— SUPPLIED MATERIAL —
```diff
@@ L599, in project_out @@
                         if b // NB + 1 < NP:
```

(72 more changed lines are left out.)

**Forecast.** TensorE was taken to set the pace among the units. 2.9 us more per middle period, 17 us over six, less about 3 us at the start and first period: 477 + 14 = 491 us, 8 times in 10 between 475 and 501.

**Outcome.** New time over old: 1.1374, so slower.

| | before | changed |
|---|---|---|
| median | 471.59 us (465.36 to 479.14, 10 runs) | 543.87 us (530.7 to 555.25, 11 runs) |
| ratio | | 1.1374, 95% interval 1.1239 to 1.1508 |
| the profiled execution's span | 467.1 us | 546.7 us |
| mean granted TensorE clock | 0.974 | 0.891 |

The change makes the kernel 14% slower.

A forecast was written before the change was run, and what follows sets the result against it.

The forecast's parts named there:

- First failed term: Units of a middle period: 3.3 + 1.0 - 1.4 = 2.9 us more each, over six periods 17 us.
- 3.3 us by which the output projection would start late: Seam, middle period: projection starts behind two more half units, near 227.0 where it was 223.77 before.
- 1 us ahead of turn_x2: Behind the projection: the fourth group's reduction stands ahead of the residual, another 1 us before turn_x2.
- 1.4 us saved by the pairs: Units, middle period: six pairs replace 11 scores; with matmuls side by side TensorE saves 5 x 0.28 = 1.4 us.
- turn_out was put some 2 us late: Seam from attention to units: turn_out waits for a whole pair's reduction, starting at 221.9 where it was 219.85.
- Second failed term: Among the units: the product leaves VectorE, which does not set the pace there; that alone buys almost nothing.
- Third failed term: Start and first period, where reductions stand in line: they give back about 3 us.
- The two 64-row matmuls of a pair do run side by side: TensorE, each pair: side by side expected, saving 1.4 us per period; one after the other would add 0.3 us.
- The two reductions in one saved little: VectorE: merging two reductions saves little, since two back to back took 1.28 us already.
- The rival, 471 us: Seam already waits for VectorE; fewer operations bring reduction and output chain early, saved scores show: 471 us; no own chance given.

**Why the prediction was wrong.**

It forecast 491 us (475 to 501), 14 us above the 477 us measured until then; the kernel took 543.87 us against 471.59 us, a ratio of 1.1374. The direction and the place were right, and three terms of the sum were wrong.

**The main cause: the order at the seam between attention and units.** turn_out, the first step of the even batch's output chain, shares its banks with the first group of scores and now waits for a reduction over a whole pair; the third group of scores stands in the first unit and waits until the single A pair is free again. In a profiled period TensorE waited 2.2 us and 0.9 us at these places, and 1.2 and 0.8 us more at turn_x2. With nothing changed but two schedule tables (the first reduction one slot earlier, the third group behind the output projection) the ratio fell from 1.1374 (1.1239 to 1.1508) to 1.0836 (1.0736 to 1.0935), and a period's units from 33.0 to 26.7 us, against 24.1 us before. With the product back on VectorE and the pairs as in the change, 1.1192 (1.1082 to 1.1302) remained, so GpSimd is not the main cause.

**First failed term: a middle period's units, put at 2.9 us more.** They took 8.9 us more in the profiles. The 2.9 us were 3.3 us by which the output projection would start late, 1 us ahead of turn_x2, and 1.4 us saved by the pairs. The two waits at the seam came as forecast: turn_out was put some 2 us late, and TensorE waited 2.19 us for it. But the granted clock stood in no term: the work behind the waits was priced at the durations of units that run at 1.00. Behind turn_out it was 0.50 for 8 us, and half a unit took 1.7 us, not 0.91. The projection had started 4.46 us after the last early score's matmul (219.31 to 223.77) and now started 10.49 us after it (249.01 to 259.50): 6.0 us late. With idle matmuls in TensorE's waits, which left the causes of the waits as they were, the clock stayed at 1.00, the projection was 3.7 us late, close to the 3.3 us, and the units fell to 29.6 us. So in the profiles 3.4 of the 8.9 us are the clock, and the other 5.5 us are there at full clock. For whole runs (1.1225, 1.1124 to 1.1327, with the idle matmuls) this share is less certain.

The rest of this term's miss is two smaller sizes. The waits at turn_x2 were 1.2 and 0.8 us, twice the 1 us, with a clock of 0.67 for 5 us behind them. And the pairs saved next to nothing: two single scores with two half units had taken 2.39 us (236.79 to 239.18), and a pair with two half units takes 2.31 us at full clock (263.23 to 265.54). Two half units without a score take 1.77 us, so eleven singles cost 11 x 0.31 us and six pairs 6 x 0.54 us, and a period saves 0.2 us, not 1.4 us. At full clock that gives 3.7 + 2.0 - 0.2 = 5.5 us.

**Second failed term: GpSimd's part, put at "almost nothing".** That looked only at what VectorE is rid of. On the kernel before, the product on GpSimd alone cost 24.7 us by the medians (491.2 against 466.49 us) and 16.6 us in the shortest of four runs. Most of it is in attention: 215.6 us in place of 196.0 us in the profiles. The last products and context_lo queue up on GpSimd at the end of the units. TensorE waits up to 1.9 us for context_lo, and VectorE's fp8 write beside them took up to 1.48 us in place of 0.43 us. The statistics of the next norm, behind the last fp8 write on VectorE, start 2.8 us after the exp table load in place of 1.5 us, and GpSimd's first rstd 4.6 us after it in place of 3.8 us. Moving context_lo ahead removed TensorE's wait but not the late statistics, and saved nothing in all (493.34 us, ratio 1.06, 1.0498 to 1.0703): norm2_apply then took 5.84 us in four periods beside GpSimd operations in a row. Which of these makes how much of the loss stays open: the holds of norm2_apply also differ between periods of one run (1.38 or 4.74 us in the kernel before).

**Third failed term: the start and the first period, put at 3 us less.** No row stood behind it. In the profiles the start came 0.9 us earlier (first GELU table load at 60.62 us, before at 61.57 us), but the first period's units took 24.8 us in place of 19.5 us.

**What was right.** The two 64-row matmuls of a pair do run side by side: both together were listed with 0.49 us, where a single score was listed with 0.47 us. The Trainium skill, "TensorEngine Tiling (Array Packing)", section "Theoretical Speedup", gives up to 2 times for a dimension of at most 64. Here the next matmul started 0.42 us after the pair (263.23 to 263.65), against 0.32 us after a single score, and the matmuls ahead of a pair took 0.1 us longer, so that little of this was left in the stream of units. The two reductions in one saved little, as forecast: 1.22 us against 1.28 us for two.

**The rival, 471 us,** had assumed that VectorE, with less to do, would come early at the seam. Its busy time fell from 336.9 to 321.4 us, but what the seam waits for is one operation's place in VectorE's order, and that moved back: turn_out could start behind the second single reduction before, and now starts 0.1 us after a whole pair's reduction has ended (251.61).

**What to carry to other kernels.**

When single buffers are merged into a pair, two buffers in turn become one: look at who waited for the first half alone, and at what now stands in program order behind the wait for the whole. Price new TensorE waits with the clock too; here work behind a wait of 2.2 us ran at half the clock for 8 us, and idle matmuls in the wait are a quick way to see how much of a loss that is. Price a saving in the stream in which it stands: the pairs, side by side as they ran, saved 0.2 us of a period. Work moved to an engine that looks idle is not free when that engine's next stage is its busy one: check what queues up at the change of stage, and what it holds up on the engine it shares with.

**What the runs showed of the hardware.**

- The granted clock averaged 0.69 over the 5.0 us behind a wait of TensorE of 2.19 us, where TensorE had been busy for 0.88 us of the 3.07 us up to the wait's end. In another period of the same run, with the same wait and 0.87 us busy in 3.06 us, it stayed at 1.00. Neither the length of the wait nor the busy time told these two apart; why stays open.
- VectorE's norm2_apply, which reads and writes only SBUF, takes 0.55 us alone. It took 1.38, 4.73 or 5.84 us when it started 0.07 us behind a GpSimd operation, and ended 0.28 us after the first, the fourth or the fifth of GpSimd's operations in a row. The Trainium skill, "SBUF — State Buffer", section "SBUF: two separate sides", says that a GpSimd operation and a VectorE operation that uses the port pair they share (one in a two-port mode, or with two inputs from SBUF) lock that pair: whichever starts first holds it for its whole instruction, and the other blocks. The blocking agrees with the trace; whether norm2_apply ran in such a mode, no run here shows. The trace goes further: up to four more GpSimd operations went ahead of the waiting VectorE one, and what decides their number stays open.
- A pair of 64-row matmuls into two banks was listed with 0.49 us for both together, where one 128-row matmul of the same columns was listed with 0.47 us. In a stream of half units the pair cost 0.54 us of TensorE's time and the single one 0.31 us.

— WORK INSTRUCTIONS —
All lines holding the word "about" must be found in the listing and copied.

— OUTPUT —
**Forecast.** TensorE was taken to set the pace among the units. 2.9 us more per middle period, 17 us over six, less about 3 us at the start and first period: 477 + 14 = 491 us, 8 times in 10 between 475 and 501.
- Third failed term: Start and first period, where reductions stand in line: they give back about 3 us.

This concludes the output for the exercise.